Overview
The motivation for HPCToolkit and a description of our approach are discussed in depth in the papers. Here we outline some of the key motivation for our work and briefly describe our approach.
Motivation
Our group's primary research interest is in the optimization of programs (both sequential and parallel) for modern high-performance systems. While the goal of the research is to perform these optimizations in a compiler, we also do a lot of optimization and performance analysis by hand. In particular, we found that we were spending too much time and effort in the 'modify, run, analyze' cycle and that existing performance tools were not helping.
The most important problems we had with existing tools were:
- They were not adequately helping us go back and forth between performance data and source code.
- Data was not aggregated at the appropriate level. With optimizing compilers and highly-pipelined, out-of-order processors, line-level (or finer) performance numbers are becoming less and less meaningful. Procedure-level numbers are either too coarse, or they are not meaningful for small procedures unless you turn off aggressive compiler optimizations.
- The tools do not help to quickly identify problems through top-down analysis.
- We work in a heterogeneous environment with multiple architectures, compilers, and languages. Existing tools weren't flexible enough.
- Existing tools didn't allow us to compute new performance metrics from existing ones. Metrics such as cache miss rates, FLOPS/cycle, and cycles per instruction are very informative, especially when computed at many levels of the program.
- Existing tools did not sufficiently support the tuning cycle. GUI interfaces may be easy the first time you use them, but not if you have to manually redo everything each time around the cycle.
We deveoped HPCToolkit to avoid these limitations and help us more easily gain insight into program performance. The result of our work was a set of useful tools that work on key platforms for high performance computing.
Approach
A program called hpcview is at the toolkit's center. It takes all of the processed profiles, and, under the direction of a configuration file, produces the browsable database. The hpcview user interface is a browser that allows one to easily go back and forth between data and source code. The `classic' interface is implemented in HTML, so it can be accessed both remotely and over the net using commodity browsers. (Open this screenshot in a new window.) There are panes that list the program's files, display source code, and present tables of performance data that can be sorted by each of the columns. We are in the prototype stages of developing another but similar interface. The Java-based hpcviewer will be able to to take advantage of databases that are much more compact and transferable than the current HTML ones.

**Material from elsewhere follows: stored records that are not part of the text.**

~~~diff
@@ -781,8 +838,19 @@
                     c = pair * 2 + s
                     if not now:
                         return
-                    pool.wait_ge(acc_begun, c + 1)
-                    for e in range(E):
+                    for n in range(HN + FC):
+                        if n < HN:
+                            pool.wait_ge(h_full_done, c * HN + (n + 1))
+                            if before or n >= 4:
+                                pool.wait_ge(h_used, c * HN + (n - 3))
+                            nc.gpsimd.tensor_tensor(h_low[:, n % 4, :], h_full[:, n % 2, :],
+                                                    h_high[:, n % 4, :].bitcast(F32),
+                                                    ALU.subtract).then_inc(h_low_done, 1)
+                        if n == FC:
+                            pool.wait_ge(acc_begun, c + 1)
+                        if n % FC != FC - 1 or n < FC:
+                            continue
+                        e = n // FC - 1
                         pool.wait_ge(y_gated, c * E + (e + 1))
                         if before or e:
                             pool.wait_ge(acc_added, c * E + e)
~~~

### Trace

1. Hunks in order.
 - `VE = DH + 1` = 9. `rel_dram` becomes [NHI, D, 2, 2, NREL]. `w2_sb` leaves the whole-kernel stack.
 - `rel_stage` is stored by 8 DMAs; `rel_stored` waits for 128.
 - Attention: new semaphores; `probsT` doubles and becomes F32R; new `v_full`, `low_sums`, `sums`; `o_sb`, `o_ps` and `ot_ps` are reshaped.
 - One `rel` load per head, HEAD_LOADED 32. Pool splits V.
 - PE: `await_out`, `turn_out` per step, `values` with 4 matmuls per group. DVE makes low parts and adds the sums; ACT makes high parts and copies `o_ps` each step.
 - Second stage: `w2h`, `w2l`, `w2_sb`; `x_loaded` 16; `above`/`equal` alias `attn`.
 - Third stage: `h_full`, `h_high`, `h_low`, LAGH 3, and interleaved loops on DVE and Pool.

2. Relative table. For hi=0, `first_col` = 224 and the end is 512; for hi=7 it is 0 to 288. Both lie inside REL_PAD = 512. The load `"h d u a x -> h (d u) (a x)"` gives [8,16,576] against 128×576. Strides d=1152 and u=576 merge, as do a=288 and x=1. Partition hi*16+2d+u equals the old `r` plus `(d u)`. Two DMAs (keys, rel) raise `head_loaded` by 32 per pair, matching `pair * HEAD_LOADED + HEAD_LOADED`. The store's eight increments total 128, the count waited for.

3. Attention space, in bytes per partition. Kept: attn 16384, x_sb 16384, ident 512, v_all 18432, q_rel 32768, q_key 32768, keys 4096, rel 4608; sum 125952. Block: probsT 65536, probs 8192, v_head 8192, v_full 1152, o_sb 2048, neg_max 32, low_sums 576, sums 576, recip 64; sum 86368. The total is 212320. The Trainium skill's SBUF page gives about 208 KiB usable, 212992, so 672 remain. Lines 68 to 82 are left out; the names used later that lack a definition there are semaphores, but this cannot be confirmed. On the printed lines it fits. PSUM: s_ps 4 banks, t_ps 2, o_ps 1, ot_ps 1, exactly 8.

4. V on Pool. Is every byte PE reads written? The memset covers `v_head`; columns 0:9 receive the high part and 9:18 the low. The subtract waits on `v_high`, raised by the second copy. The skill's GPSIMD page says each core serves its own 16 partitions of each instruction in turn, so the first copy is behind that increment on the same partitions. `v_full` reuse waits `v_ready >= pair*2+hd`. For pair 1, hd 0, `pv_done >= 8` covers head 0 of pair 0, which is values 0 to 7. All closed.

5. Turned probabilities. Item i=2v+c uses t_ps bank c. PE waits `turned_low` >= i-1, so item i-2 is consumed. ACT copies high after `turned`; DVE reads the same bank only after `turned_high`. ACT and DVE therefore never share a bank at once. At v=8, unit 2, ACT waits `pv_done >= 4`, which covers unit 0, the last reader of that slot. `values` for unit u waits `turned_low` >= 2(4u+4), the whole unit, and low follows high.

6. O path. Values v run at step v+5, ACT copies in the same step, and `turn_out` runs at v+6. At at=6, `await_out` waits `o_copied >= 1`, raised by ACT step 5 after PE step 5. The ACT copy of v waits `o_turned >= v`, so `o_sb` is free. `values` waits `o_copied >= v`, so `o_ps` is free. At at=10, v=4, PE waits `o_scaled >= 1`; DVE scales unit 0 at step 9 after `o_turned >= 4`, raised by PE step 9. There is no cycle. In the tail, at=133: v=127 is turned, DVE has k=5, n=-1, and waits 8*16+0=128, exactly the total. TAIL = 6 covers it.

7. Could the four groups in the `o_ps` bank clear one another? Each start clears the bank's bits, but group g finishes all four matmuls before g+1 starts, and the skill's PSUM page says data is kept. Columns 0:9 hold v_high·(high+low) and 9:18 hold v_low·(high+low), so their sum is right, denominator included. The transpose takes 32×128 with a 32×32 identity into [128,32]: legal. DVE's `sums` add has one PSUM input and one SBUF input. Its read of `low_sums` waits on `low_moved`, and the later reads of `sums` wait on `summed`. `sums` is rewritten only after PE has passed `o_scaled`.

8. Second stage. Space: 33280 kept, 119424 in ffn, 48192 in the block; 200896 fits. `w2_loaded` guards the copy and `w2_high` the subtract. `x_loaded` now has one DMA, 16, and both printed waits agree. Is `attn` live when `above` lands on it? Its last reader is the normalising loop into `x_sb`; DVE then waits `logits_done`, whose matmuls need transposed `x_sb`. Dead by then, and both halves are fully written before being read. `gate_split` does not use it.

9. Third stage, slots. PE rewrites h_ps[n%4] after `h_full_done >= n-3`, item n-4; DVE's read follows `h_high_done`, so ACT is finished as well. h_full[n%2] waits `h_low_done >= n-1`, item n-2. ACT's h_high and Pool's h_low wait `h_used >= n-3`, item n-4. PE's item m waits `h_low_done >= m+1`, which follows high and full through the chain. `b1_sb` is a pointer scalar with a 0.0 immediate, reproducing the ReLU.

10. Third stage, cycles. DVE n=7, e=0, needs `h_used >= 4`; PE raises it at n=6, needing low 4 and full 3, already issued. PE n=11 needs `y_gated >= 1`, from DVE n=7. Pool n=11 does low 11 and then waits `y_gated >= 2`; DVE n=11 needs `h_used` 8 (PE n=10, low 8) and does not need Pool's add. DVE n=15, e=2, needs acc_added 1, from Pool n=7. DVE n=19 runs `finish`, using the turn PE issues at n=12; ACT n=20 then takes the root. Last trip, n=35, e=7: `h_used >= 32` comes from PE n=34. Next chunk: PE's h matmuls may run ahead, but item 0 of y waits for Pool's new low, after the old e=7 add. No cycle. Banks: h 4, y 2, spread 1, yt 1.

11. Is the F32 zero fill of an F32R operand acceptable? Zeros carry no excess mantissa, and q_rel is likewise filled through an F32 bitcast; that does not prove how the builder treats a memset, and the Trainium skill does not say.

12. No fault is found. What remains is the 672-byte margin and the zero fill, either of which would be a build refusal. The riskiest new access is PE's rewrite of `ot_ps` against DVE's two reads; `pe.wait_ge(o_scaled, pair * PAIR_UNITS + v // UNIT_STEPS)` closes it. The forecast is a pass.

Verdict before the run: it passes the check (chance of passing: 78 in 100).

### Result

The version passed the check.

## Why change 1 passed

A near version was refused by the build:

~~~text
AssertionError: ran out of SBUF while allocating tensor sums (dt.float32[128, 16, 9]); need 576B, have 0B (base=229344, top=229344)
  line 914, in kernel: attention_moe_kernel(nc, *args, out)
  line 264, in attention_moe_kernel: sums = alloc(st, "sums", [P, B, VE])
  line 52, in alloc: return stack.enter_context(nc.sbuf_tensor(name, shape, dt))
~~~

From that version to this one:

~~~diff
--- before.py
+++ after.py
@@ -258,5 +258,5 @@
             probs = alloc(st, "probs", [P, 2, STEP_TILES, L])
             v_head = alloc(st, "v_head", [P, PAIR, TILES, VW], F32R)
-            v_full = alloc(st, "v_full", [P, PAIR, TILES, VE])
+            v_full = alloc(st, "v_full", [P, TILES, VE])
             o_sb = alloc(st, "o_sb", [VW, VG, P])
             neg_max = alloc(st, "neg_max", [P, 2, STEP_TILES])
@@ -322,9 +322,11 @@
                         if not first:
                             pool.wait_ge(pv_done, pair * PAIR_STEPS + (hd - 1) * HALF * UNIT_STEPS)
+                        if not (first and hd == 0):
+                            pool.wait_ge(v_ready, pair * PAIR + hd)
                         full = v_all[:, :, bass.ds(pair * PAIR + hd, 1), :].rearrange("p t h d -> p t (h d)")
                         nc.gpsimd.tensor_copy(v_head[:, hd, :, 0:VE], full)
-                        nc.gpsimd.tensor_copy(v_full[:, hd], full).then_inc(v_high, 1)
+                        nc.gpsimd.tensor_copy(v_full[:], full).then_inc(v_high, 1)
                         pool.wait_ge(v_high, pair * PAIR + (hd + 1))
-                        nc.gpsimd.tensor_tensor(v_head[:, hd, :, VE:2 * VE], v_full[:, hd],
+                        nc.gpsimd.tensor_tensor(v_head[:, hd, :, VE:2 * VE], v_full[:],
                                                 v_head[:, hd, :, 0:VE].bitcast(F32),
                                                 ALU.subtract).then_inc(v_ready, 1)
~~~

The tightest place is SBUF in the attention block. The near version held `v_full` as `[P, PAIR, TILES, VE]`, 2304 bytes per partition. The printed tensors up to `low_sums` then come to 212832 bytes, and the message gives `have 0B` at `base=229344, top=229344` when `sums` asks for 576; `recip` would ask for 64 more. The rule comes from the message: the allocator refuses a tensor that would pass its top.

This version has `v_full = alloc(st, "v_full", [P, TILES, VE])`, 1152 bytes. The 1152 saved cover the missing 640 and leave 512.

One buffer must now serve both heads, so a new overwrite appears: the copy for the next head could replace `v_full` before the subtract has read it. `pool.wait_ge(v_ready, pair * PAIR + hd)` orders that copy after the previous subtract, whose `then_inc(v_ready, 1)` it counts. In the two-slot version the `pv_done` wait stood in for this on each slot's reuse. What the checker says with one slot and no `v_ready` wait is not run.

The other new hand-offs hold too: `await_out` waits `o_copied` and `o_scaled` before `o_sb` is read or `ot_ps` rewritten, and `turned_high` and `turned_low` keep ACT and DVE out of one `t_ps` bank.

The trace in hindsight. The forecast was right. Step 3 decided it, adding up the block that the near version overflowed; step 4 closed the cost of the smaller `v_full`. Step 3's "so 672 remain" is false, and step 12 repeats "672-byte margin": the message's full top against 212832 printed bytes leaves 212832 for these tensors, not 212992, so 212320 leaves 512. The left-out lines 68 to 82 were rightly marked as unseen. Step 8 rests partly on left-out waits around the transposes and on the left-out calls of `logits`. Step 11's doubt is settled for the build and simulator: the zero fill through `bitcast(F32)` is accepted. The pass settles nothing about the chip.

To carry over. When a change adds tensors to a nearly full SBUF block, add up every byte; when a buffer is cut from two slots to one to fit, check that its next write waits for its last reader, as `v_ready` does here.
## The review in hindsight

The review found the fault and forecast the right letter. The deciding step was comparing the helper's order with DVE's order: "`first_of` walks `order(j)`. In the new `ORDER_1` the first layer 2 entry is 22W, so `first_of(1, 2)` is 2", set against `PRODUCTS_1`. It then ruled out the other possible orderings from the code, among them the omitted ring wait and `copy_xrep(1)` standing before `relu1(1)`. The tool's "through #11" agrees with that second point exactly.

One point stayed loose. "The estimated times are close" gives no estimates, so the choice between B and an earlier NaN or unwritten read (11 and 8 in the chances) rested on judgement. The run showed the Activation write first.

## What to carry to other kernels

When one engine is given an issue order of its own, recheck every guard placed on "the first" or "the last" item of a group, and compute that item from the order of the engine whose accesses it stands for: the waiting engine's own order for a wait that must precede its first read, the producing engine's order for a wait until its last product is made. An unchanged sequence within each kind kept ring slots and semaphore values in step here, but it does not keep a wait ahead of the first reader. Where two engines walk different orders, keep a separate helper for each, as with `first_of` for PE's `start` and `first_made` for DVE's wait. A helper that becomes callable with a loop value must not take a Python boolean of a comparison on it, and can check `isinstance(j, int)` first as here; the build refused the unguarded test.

The user interface presents performance data in a hierarchical display. At any time, you are looking at some program context (program, file, procedure, loop, or line). Also displayed is the data for both the parent and the children of the current context. Up and down arrows on the lines of the display are used to walk the hierarchy. In order to speed up top-down analysis, the interface also provides `flatten' and `un-flatten' buttons. Their icons hint at their function. `Flatten' modifies the hierarchy by removing non-leaf children of the current node and replacing them with the grandchildren. Unflatten reverses this. Since the tables are sorted, the flatten operation makes short work of diving into the program from the top to identify the most important files, procedures, loops and statements.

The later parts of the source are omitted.